| Task item |
Reproduce exactly, and only, the lines below from the one containing "16, 512), jnp.float32)" through the one containing "jnp.float32), (1, 25088))".
Content starts
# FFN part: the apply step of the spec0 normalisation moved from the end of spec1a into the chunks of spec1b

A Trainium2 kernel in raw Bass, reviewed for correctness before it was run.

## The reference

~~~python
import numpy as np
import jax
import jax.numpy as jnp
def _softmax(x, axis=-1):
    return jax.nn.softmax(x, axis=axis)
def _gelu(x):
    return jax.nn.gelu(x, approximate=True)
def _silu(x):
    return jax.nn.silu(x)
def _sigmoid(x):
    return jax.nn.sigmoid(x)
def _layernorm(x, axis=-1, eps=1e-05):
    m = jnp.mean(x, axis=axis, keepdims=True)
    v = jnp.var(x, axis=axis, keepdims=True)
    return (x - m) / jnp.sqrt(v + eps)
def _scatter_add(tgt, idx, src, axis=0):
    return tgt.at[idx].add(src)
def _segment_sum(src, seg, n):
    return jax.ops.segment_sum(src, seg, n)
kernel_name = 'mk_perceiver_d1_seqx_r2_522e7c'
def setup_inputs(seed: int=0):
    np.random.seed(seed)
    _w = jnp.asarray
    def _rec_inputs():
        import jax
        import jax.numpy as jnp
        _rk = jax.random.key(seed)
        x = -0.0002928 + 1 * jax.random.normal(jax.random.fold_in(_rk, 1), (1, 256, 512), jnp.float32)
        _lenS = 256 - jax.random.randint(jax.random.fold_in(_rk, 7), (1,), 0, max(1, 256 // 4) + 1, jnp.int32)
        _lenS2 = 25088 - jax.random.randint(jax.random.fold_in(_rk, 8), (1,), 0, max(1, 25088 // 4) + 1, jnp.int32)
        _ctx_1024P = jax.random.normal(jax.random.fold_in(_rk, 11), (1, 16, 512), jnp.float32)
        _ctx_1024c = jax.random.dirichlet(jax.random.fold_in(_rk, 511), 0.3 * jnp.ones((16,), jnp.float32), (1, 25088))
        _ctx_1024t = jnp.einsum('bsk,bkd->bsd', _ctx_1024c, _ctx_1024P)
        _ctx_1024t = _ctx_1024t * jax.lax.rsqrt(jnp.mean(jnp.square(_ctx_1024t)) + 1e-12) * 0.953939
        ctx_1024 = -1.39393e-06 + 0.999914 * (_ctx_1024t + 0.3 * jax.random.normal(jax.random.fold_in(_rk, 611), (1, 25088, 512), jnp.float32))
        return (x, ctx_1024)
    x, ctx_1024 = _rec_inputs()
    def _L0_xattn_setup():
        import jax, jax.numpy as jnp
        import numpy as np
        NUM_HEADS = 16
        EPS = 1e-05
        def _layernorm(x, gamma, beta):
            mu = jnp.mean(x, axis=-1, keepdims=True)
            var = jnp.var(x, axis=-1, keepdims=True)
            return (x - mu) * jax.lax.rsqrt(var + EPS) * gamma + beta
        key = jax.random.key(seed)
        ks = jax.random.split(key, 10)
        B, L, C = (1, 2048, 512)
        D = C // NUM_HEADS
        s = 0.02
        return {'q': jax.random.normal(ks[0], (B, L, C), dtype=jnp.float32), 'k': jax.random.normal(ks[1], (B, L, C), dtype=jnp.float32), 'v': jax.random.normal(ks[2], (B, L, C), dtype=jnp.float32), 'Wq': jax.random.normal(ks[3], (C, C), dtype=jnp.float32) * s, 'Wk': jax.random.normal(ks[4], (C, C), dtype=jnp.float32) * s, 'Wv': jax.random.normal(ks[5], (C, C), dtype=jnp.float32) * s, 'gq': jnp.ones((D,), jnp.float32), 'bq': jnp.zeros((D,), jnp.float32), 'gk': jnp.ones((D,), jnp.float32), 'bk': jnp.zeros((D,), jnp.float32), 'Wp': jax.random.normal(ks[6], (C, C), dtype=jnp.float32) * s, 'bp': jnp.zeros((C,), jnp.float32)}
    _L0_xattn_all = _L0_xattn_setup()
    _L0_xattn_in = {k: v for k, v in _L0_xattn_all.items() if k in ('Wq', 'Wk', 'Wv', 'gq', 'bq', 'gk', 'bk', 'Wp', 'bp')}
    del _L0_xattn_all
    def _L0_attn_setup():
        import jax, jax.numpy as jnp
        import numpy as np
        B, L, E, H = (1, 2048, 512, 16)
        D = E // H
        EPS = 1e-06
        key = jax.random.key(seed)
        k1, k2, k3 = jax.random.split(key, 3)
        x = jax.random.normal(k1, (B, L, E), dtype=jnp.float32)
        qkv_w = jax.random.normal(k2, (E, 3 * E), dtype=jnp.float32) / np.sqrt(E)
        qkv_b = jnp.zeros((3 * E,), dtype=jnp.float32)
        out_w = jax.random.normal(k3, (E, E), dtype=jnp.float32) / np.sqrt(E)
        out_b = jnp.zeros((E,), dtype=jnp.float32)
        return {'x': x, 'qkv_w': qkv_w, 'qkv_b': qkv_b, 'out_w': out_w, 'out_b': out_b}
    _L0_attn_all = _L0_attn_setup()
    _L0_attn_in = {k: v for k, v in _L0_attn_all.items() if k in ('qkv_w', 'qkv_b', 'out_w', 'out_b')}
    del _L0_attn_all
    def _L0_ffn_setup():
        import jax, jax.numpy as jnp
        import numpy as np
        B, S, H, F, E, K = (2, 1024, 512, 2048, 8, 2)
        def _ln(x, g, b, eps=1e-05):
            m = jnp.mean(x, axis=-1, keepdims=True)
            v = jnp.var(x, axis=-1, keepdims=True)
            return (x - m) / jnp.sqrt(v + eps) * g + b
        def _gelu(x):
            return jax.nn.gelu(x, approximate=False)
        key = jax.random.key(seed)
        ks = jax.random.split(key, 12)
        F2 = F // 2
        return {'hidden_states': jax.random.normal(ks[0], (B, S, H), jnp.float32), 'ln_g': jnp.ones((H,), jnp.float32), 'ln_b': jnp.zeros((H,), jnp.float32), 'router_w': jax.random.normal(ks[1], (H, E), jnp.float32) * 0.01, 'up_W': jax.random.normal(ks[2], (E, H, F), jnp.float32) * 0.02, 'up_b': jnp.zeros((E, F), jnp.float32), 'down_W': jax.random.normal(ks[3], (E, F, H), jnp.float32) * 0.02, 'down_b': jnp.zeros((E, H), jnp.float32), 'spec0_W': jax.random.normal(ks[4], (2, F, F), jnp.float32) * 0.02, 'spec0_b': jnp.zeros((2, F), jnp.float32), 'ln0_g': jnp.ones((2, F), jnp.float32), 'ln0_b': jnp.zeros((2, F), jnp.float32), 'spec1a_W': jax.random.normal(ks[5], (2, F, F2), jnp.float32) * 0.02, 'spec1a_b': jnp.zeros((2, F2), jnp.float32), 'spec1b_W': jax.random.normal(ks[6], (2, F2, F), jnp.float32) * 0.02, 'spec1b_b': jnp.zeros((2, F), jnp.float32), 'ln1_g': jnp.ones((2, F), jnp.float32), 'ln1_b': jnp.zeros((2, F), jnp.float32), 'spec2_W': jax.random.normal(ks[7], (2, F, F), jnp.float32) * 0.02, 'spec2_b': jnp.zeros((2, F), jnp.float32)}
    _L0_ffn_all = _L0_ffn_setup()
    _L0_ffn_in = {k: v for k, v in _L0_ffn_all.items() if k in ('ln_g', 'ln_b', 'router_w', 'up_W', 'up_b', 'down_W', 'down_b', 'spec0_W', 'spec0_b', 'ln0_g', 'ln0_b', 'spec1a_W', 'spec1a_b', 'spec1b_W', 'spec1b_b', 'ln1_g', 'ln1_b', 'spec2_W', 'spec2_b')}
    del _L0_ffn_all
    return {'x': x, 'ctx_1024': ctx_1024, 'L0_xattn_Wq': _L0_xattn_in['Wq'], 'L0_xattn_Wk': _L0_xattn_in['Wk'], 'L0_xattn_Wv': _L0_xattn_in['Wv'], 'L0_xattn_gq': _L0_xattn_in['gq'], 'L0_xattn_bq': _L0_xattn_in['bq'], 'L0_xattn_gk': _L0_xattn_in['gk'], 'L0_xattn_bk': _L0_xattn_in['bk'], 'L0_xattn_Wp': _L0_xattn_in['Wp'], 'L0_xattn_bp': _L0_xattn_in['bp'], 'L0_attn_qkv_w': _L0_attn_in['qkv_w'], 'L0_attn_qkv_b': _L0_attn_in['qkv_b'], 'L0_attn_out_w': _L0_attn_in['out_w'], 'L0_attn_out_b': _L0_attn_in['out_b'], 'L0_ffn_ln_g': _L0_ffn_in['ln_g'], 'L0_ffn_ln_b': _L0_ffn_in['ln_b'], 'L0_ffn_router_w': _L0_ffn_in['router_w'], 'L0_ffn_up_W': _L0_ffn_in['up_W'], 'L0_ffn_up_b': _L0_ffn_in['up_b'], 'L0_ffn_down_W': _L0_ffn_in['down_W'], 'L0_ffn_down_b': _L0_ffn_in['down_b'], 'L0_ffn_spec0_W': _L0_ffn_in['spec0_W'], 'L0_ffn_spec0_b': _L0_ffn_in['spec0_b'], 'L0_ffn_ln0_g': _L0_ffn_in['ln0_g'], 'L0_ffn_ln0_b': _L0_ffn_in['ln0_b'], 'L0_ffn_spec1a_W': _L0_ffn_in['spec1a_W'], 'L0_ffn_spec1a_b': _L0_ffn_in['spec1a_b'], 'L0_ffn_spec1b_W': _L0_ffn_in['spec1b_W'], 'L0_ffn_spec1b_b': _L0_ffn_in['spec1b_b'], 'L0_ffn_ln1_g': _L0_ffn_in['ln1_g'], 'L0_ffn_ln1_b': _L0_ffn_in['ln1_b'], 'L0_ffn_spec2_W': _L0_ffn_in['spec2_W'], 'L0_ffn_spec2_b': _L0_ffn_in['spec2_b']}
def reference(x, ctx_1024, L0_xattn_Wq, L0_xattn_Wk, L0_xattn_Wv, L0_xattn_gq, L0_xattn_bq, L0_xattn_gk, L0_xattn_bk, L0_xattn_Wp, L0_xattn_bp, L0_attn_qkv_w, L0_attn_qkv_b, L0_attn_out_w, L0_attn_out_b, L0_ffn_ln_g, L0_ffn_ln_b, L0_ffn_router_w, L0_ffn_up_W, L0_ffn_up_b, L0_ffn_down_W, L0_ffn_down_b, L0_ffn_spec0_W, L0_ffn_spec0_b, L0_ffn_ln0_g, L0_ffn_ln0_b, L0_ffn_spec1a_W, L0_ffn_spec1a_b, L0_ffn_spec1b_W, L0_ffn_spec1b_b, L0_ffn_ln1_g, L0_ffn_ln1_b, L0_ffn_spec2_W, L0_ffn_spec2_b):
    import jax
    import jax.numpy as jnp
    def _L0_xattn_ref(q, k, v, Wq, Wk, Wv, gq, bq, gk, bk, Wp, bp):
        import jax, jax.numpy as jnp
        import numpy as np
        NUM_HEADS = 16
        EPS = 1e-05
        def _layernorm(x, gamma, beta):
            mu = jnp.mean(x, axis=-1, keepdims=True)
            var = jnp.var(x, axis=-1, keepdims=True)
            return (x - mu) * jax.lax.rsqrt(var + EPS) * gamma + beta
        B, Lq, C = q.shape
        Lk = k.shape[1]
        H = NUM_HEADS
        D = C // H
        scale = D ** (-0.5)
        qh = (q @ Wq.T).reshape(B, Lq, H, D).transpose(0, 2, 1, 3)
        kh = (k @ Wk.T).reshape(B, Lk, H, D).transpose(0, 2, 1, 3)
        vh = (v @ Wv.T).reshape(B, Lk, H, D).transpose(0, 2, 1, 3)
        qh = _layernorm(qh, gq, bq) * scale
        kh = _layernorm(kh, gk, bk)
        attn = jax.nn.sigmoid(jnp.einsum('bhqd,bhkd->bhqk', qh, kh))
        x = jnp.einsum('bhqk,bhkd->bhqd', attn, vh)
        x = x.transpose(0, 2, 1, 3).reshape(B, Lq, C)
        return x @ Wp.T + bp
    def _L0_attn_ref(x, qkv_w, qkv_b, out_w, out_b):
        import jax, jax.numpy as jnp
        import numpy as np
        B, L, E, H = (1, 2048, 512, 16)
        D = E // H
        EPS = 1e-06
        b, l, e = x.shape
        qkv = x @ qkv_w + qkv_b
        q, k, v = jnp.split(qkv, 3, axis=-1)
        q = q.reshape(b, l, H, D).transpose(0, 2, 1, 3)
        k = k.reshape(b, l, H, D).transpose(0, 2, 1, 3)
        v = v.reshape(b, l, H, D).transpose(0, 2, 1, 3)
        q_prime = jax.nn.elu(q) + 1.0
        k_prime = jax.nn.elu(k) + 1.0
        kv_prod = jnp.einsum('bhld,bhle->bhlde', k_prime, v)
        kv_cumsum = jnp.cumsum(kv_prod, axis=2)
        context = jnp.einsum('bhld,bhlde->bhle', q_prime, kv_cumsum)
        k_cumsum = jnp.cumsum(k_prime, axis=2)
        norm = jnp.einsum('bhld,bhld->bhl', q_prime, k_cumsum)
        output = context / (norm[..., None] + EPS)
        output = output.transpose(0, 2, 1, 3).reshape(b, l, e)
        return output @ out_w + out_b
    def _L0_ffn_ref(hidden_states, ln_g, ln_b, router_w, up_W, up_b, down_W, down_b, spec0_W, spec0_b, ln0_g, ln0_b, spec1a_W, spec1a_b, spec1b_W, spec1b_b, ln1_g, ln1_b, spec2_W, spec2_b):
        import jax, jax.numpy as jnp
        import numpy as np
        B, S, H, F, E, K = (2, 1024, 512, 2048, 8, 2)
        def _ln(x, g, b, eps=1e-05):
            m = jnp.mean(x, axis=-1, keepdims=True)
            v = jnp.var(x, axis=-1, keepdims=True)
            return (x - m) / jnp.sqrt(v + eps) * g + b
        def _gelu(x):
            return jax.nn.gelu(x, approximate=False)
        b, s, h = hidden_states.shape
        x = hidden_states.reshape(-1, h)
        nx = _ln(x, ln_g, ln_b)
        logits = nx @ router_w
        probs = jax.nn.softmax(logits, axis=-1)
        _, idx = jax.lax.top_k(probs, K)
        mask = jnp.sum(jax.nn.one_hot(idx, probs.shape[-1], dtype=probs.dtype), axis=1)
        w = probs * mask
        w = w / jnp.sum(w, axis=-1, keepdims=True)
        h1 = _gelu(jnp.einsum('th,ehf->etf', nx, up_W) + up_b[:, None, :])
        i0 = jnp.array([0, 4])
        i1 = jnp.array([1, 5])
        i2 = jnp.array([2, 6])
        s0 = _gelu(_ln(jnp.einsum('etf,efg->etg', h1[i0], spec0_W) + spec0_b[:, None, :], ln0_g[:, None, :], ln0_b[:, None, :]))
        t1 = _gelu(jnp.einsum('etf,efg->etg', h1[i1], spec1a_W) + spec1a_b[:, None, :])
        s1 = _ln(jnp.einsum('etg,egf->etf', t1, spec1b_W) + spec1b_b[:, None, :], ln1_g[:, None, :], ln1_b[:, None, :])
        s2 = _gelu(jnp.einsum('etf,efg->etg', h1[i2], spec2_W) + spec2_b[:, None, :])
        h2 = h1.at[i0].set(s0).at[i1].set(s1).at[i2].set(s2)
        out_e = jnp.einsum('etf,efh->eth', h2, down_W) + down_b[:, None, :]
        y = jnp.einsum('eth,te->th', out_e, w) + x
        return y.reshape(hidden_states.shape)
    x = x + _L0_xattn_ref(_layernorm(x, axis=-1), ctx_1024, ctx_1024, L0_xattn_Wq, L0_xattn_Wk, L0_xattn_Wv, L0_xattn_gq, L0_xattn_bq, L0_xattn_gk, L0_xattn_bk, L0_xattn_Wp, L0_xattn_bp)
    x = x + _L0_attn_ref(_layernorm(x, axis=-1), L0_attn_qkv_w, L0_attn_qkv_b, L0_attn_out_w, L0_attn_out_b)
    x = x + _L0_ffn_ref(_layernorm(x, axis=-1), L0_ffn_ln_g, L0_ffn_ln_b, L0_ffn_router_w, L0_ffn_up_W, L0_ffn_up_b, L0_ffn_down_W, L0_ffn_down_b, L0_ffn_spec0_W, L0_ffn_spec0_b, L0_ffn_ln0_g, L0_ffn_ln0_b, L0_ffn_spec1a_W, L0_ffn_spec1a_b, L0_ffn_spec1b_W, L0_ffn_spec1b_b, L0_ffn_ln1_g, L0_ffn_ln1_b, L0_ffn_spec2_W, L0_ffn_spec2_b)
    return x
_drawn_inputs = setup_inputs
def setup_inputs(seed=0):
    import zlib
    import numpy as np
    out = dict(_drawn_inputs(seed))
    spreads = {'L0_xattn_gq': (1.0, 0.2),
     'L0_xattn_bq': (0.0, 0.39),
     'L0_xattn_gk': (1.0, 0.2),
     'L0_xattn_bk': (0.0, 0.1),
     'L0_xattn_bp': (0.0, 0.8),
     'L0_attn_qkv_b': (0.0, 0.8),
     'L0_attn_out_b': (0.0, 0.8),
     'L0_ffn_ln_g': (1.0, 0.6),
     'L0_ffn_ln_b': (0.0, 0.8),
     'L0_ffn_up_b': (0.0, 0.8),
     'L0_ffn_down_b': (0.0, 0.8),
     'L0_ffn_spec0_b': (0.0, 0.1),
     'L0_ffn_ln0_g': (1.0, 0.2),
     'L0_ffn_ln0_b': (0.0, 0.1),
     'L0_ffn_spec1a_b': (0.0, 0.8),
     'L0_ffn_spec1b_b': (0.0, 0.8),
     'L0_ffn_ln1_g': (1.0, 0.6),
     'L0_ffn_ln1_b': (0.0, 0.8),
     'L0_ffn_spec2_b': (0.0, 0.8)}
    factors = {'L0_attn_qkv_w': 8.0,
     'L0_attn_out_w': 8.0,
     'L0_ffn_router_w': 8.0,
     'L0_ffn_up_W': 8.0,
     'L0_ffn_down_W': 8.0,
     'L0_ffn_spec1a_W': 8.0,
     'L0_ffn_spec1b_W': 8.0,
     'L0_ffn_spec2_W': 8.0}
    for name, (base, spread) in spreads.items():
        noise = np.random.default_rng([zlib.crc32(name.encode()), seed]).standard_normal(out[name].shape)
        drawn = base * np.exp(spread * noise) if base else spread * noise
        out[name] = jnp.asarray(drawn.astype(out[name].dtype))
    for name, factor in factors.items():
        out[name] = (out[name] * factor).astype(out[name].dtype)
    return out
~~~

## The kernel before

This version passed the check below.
Content ends
| Result of this task |
        _ctx_1024P = jax.random.normal(jax.random.fold_in(_rk, 11), (1, 16, 512), jnp.float32)
        _ctx_1024c = jax.random.dirichlet(jax.random.fold_in(_rk, 511), 0.3 * jnp.ones((16,), jnp.float32), (1, 25088))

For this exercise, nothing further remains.